TASK DESCRIPTION —
With the listing in front of you, retype it exactly.

DATA RECORDS —
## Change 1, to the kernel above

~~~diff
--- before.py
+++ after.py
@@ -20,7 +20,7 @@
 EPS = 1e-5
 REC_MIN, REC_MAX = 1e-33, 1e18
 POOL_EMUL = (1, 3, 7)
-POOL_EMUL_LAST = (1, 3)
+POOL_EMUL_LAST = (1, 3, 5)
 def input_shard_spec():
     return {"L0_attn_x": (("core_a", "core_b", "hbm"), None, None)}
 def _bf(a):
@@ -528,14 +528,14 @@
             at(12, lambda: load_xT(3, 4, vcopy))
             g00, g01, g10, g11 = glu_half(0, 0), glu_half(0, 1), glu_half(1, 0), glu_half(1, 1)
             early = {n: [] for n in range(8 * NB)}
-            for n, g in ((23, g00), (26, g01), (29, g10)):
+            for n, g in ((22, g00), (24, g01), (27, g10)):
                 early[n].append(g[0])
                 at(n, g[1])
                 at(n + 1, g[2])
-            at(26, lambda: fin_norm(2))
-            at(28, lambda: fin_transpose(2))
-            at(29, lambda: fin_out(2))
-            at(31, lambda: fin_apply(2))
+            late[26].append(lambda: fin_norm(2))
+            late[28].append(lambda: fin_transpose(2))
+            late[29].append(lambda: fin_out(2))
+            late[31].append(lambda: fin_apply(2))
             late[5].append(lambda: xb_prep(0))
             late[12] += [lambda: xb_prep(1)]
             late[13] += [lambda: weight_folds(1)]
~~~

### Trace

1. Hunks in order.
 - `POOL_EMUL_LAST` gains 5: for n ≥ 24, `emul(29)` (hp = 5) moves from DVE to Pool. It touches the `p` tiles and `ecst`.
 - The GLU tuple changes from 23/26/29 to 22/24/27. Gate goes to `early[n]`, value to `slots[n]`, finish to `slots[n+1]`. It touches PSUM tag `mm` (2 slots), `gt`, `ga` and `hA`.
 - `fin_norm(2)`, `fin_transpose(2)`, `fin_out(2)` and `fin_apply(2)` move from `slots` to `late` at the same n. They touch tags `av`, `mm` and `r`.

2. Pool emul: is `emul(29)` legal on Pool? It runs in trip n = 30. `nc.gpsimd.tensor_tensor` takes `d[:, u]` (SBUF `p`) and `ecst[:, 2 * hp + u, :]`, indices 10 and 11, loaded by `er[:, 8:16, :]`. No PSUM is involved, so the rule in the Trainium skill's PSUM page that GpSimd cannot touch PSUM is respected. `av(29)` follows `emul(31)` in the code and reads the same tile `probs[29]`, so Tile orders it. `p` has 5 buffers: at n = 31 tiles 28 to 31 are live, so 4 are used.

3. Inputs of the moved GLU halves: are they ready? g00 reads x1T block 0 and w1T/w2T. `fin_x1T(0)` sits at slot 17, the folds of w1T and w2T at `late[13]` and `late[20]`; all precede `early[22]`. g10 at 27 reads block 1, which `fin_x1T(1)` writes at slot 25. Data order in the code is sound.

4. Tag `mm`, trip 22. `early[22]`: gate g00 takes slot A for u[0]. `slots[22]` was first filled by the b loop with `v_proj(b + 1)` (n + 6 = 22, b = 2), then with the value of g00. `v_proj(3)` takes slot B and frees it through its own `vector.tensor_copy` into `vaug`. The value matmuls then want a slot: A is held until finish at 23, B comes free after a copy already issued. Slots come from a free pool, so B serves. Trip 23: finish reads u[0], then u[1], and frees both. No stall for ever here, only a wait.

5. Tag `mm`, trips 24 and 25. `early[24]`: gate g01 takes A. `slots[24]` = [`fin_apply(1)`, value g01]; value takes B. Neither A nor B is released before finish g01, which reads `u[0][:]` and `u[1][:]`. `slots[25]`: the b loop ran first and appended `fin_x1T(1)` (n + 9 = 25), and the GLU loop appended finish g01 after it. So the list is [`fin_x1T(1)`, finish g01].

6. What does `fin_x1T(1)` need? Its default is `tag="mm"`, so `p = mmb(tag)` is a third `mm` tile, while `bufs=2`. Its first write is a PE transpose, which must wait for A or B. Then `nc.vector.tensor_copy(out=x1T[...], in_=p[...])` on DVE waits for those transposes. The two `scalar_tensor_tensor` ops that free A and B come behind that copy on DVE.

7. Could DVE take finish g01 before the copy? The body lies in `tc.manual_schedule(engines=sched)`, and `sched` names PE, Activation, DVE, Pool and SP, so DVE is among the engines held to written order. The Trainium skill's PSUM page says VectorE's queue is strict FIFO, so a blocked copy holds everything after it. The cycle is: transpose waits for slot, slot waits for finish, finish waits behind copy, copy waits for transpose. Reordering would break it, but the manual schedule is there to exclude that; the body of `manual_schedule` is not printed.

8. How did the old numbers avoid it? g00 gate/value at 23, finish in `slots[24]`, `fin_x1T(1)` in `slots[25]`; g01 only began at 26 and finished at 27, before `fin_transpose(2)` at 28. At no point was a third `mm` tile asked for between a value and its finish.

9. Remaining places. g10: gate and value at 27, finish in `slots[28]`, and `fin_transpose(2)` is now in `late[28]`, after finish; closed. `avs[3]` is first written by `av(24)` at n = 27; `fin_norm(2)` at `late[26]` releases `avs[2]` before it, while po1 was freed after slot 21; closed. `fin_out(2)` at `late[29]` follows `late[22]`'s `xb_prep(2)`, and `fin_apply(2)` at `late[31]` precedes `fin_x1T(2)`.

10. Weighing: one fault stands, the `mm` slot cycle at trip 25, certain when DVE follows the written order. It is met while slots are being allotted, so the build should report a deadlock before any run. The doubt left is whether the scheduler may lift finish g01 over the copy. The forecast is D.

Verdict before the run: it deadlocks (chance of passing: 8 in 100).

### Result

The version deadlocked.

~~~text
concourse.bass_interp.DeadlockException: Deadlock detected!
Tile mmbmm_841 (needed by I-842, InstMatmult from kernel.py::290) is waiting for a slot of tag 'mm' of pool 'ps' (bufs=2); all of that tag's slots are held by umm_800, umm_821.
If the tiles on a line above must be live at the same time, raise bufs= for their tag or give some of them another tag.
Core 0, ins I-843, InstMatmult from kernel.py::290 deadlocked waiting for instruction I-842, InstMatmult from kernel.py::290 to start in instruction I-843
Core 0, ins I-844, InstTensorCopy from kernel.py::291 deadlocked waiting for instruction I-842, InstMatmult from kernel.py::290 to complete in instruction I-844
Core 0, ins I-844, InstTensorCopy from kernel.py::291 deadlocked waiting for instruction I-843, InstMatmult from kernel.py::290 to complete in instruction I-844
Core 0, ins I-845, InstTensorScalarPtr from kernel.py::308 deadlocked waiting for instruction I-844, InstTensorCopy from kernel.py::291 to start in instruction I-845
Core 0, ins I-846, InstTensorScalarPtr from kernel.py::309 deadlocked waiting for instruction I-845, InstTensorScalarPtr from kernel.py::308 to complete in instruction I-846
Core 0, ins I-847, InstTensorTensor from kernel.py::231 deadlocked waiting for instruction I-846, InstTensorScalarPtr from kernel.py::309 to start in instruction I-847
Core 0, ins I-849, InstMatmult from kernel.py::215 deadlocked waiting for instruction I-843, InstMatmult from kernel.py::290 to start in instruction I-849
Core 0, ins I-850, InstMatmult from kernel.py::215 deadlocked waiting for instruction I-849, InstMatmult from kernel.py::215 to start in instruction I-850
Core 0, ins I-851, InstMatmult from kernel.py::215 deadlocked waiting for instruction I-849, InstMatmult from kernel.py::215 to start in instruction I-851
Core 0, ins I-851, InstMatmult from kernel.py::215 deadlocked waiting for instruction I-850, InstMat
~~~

RESULT OF THIS TASK —
## Change 1, to the kernel above

~~~diff
--- before.py
+++ after.py
@@ -20,7 +20,7 @@
 EPS = 1e-5
 REC_MIN, REC_MAX = 1e-33, 1e18
 POOL_EMUL = (1, 3, 7)
-POOL_EMUL_LAST = (1, 3)
+POOL_EMUL_LAST = (1, 3, 5)
 def input_shard_spec():
     return {"L0_attn_x": (("core_a", "core_b", "hbm"), None, None)}
 def _bf(a):
@@ -528,14 +528,14 @@
             at(12, lambda: load_xT(3, 4, vcopy))
             g00, g01, g10, g11 = glu_half(0, 0), glu_half(0, 1), glu_half(1, 0), glu_half(1, 1)
             early = {n: [] for n in range(8 * NB)}
-            for n, g in ((23, g00), (26, g01), (29, g10)):
+            for n, g in ((22, g00), (24, g01), (27, g10)):
                 early[n].append(g[0])
                 at(n, g[1])
                 at(n + 1, g[2])
-            at(26, lambda: fin_norm(2))
-            at(28, lambda: fin_transpose(2))
-            at(29, lambda: fin_out(2))
-            at(31, lambda: fin_apply(2))
+            late[26].append(lambda: fin_norm(2))
+            late[28].append(lambda: fin_transpose(2))
+            late[29].append(lambda: fin_out(2))
+            late[31].append(lambda: fin_apply(2))
             late[5].append(lambda: xb_prep(0))
             late[12] += [lambda: xb_prep(1)]
             late[13] += [lambda: weight_folds(1)]
~~~

### Trace

1. Hunks in order.
 - `POOL_EMUL_LAST` gains 5: for n ≥ 24, `emul(29)` (hp = 5) moves from DVE to Pool. It touches the `p` tiles and `ecst`.
 - The GLU tuple changes from 23/26/29 to 22/24/27. Gate goes to `early[n]`, value to `slots[n]`, finish to `slots[n+1]`. It touches PSUM tag `mm` (2 slots), `gt`, `ga` and `hA`.
 - `fin_norm(2)`, `fin_transpose(2)`, `fin_out(2)` and `fin_apply(2)` move from `slots` to `late` at the same n. They touch tags `av`, `mm` and `r`.

2. Pool emul: is `emul(29)` legal on Pool? It runs in trip n = 30. `nc.gpsimd.tensor_tensor` takes `d[:, u]` (SBUF `p`) and `ecst[:, 2 * hp + u, :]`, indices 10 and 11, loaded by `er[:, 8:16, :]`. No PSUM is involved, so the rule in the Trainium skill's PSUM page that GpSimd cannot touch PSUM is respected. `av(29)` follows `emul(31)` in the code and reads the same tile `probs[29]`, so Tile orders it. `p` has 5 buffers: at n = 31 tiles 28 to 31 are live, so 4 are used.

3. Inputs of the moved GLU halves: are they ready? g00 reads x1T block 0 and w1T/w2T. `fin_x1T(0)` sits at slot 17, the folds of w1T and w2T at `late[13]` and `late[20]`; all precede `early[22]`. g10 at 27 reads block 1, which `fin_x1T(1)` writes at slot 25. Data order in the code is sound.

4. Tag `mm`, trip 22. `early[22]`: gate g00 takes slot A for u[0]. `slots[22]` was first filled by the b loop with `v_proj(b + 1)` (n + 6 = 22, b = 2), then with the value of g00. `v_proj(3)` takes slot B and frees it through its own `vector.tensor_copy` into `vaug`. The value matmuls then want a slot: A is held until finish at 23, B comes free after a copy already issued. Slots come from a free pool, so B serves. Trip 23: finish reads u[0], then u[1], and frees both. No stall for ever here, only a wait.

5. Tag `mm`, trips 24 and 25. `early[24]`: gate g01 takes A. `slots[24]` = [`fin_apply(1)`, value g01]; value takes B. Neither A nor B is released before finish g01, which reads `u[0][:]` and `u[1][:]`. `slots[25]`: the b loop ran first and appended `fin_x1T(1)` (n + 9 = 25), and the GLU loop appended finish g01 after it. So the list is [`fin_x1T(1)`, finish g01].

6. What does `fin_x1T(1)` need? Its default is `tag="mm"`, so `p = mmb(tag)` is a third `mm` tile, while `bufs=2`. Its first write is a PE transpose, which must wait for A or B. Then `nc.vector.tensor_copy(out=x1T[...], in_=p[...])` on DVE waits for those transposes. The two `scalar_tensor_tensor` ops that free A and B come behind that copy on DVE.

7. Could DVE take finish g01 before the copy? The body lies in `tc.manual_schedule(engines=sched)`, and `sched` names PE, Activation, DVE, Pool and SP, so DVE is among the engines held to written order. The Trainium skill's PSUM page says VectorE's queue is strict FIFO, so a blocked copy holds everything after it. The cycle is: transpose waits for slot, slot waits for finish, finish waits behind copy, copy waits for transpose. Reordering would break it, but the manual schedule is there to exclude that; the body of `manual_schedule` is not printed.

8. How did the old numbers avoid it? g00 gate/value at 23, finish in `slots[24]`, `fin_x1T(1)` in `slots[25]`; g01 only began at 26 and finished at 27, before `fin_transpose(2)` at 28. At no point was a third `mm` tile asked for between a value and its finish.

9. Remaining places. g10: gate and value at 27, finish in `slots[28]`, and `fin_transpose(2)` is now in `late[28]`, after finish; closed. `avs[3]` is first written by `av(24)` at n = 27; `fin_norm(2)` at `late[26]` releases `avs[2]` before it, while po1 was freed after slot 21; closed. `fin_out(2)` at `late[29]` follows `late[22]`'s `xb_prep(2)`, and `fin_apply(2)` at `late[31]` precedes `fin_x1T(2)`.

10. Weighing: one fault stands, the `mm` slot cycle at trip 25, certain when DVE follows the written order. It is met while slots are being allotted, so the build should report a deadlock before any run. The doubt left is whether the scheduler may lift finish g01 over the copy. The forecast is D.

Verdict before the run: it deadlocks (chance of passing: 8 in 100).

### Result

The version deadlocked.

~~~text
concourse.bass_interp.DeadlockException: Deadlock detected!
Tile mmbmm_841 (needed by I-842, InstMatmult from kernel.py::290) is waiting for a slot of tag 'mm' of pool 'ps' (bufs=2); all of that tag's slots are held by umm_800, umm_821.
If the tiles on a line above must be live at the same time, raise bufs= for their tag or give some of them another tag.
Core 0, ins I-843, InstMatmult from kernel.py::290 deadlocked waiting for instruction I-842, InstMatmult from kernel.py::290 to start in instruction I-843
Core 0, ins I-844, InstTensorCopy from kernel.py::291 deadlocked waiting for instruction I-842, InstMatmult from kernel.py::290 to complete in instruction I-844
Core 0, ins I-844, InstTensorCopy from kernel.py::291 deadlocked waiting for instruction I-843, InstMatmult from kernel.py::290 to complete in instruction I-844
Core 0, ins I-845, InstTensorScalarPtr from kernel.py::308 deadlocked waiting for instruction I-844, InstTensorCopy from kernel.py::291 to start in instruction I-845
Core 0, ins I-846, InstTensorScalarPtr from kernel.py::309 deadlocked waiting for instruction I-845, InstTensorScalarPtr from kernel.py::308 to complete in instruction I-846
Core 0, ins I-847, InstTensorTensor from kernel.py::231 deadlocked waiting for instruction I-846, InstTensorScalarPtr from kernel.py::309 to start in instruction I-847
Core 0, ins I-849, InstMatmult from kernel.py::215 deadlocked waiting for instruction I-843, InstMatmult from kernel.py::290 to start in instruction I-849
Core 0, ins I-850, InstMatmult from kernel.py::215 deadlocked waiting for instruction I-849, InstMatmult from kernel.py::215 to start in instruction I-850
Core 0, ins I-851, InstMatmult from kernel.py::215 deadlocked waiting for instruction I-849, InstMatmult from kernel.py::215 to start in instruction I-851
Core 0, ins I-851, InstMatmult from kernel.py::215 deadlocked waiting for instruction I-850, InstMat
~~~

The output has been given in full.